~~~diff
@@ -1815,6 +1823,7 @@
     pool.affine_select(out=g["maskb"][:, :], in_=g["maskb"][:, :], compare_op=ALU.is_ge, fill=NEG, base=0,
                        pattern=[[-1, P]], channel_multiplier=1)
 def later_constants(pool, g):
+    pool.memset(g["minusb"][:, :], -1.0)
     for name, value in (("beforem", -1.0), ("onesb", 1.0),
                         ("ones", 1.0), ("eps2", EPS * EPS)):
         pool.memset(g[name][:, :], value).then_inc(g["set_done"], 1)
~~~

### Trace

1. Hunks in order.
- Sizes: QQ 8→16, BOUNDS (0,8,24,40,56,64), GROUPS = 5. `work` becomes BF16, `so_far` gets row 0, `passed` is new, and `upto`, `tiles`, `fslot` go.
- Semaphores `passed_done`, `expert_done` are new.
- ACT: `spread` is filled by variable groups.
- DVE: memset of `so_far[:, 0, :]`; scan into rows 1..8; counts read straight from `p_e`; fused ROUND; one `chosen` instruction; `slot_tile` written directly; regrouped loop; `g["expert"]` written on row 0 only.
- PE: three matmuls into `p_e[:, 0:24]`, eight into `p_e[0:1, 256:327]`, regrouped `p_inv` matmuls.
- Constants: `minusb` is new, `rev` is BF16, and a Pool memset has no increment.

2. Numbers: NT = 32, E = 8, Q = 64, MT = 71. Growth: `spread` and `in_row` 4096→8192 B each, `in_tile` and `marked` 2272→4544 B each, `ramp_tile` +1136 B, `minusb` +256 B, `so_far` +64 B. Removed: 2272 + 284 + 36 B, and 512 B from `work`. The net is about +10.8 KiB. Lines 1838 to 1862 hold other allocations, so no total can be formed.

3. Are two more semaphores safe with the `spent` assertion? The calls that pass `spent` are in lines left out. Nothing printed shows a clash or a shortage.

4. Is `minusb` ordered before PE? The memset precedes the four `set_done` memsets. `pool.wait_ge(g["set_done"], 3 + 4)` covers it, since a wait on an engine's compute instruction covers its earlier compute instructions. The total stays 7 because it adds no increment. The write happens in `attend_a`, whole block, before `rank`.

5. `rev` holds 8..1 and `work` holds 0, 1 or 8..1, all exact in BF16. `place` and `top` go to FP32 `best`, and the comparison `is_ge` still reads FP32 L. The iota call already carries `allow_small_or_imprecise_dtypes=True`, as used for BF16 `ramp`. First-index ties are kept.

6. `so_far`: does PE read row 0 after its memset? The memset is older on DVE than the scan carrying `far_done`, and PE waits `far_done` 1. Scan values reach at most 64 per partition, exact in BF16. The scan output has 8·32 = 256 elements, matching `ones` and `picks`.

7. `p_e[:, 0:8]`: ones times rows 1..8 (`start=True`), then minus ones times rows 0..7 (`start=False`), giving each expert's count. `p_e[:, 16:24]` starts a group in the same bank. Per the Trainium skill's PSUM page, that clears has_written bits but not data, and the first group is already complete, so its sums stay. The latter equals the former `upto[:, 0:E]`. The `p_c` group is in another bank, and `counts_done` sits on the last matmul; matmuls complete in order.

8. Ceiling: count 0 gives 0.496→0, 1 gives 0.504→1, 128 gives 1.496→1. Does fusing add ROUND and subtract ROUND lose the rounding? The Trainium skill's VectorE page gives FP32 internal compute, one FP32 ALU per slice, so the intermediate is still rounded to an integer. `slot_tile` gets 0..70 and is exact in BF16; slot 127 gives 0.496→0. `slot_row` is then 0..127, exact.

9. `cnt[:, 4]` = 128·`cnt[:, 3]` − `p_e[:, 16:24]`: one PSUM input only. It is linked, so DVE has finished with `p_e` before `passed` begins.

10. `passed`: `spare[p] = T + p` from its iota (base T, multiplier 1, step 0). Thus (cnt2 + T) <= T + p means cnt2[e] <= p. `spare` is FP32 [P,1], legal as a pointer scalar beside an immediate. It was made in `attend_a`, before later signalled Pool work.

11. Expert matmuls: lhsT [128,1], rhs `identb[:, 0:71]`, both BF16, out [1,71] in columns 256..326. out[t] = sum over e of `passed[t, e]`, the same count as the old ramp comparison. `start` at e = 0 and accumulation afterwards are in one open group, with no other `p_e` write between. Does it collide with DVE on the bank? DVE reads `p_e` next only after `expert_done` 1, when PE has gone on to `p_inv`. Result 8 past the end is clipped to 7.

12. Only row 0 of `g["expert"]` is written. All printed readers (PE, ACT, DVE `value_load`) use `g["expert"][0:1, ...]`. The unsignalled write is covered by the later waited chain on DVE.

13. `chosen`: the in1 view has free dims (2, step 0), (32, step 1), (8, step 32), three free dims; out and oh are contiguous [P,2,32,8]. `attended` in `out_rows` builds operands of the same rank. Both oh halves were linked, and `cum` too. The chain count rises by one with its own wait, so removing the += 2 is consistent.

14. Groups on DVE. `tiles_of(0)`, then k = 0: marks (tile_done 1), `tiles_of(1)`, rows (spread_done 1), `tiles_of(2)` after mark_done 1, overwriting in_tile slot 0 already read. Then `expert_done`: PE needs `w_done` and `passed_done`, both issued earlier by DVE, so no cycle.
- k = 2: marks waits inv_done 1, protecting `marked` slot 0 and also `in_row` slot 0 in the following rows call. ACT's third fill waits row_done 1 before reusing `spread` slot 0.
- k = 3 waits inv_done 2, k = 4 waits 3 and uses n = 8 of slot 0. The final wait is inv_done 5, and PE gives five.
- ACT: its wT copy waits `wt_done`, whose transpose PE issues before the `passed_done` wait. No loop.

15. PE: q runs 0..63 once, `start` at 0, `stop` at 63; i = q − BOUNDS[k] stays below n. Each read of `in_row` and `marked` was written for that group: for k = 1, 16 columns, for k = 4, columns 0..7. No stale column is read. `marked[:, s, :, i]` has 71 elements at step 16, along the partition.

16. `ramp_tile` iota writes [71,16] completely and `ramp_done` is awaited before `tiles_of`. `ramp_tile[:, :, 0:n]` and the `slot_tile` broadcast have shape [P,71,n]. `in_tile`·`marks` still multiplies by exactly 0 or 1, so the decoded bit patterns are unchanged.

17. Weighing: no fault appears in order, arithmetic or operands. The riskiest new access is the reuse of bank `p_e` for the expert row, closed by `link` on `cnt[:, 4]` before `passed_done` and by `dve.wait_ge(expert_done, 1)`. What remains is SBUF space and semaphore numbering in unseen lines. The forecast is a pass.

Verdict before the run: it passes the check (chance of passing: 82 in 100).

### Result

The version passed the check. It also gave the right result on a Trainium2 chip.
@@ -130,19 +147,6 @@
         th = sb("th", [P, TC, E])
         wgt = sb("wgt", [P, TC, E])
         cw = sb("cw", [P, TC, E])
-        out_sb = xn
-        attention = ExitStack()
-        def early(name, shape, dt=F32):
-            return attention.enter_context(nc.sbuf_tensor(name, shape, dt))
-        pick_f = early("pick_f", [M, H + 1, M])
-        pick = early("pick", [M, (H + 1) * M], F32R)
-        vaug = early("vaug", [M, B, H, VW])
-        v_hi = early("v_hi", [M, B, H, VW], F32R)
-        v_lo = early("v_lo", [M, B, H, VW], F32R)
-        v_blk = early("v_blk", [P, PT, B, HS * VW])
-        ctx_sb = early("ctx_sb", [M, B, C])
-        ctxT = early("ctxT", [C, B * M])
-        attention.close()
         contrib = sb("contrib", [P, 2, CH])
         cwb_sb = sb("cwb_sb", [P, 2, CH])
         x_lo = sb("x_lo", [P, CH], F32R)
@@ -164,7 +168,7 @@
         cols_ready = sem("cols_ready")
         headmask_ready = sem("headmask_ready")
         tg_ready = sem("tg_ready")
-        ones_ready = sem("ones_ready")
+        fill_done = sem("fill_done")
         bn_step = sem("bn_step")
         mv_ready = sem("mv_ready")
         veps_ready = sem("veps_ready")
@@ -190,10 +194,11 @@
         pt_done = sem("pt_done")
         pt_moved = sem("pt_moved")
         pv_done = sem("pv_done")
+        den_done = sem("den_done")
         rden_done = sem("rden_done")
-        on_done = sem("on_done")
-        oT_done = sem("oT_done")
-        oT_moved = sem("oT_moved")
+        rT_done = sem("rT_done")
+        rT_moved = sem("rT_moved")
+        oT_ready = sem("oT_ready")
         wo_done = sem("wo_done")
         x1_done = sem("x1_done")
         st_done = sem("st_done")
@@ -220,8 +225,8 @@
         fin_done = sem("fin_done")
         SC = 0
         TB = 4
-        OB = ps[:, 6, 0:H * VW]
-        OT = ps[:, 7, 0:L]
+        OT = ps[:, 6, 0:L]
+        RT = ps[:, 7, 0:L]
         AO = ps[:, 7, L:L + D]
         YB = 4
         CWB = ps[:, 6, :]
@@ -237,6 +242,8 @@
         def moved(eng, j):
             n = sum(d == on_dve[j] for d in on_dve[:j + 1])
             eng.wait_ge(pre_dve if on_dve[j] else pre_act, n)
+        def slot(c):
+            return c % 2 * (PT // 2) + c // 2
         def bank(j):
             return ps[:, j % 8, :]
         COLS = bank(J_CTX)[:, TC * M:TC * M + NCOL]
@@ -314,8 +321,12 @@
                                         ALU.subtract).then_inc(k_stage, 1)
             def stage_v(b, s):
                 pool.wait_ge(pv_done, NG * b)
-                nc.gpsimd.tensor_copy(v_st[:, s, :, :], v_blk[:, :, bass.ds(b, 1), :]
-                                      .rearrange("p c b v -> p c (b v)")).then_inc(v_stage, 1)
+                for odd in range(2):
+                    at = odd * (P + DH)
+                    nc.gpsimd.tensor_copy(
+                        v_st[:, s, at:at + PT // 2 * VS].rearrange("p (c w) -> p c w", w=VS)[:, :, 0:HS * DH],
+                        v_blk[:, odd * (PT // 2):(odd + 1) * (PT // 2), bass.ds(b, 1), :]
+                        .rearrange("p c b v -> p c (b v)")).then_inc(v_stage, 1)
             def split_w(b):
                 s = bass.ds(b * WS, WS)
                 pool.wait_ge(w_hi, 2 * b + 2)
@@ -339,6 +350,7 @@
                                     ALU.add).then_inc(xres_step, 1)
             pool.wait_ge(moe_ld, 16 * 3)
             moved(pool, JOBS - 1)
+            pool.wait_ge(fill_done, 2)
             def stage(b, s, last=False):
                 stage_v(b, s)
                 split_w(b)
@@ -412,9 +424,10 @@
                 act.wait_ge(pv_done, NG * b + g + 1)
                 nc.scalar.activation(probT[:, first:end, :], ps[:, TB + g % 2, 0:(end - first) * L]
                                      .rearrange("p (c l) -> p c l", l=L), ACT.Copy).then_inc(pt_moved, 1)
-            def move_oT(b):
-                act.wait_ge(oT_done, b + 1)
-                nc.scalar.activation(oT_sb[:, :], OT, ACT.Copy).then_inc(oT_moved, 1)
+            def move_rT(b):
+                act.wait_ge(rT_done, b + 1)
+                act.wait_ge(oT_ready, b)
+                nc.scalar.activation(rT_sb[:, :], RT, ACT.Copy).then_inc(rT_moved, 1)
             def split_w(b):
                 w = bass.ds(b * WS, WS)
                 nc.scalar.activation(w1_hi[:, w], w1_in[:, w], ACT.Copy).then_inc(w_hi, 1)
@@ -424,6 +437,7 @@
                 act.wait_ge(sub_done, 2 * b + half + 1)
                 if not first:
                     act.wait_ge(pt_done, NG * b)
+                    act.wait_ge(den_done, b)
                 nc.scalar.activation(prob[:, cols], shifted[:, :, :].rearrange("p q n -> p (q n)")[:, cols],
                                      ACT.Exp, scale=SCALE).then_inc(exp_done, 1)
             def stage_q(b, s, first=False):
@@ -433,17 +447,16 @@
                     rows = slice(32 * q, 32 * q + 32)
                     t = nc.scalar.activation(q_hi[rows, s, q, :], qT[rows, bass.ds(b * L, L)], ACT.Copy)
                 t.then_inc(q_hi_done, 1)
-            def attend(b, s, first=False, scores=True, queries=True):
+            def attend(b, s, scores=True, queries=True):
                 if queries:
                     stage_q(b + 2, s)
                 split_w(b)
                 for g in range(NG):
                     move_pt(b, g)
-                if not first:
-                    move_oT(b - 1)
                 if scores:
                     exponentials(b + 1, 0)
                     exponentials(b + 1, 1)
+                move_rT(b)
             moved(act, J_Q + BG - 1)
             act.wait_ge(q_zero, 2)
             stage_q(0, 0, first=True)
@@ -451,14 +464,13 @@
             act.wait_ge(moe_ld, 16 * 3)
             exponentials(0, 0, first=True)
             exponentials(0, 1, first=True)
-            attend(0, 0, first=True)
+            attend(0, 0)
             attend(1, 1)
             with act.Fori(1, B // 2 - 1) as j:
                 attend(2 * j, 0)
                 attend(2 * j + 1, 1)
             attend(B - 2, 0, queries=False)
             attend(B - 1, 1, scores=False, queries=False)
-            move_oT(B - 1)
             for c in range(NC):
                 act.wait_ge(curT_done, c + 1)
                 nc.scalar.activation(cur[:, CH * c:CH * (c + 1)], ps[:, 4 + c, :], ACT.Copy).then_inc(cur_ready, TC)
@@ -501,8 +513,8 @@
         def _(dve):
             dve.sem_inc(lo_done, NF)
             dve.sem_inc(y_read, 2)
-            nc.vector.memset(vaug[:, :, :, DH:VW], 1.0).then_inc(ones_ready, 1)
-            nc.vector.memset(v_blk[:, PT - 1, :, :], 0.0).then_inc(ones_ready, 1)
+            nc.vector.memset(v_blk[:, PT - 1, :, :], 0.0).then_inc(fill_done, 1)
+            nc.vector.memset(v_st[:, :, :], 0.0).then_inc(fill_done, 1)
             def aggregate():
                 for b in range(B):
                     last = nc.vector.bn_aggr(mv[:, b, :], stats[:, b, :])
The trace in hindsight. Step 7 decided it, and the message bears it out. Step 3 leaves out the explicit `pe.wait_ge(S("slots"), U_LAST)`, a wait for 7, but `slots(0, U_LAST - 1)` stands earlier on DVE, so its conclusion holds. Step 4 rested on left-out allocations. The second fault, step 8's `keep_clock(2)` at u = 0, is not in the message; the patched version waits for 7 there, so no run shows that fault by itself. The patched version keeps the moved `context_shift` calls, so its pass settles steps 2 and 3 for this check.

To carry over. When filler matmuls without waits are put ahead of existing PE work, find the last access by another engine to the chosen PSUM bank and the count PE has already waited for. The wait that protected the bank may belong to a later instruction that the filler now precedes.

○ ○ ○ ○ ○ ○ ○

**Exercise:**
Copy every line from the data that includes the string "increment".

**Written solution:**
- Constants: `minusb` is new, `rev` is BF16, and a Pool memset has no increment.
4. Is `minusb` ordered before PE? The memset precedes the four `set_done` memsets. `pool.wait_ge(g["set_done"], 3 + 4)` covers it, since a wait on an engine's compute instruction covers its earlier compute instructions. The total stays 7 because it adds no increment. The write happens in `attend_a`, whole block, before `rank`.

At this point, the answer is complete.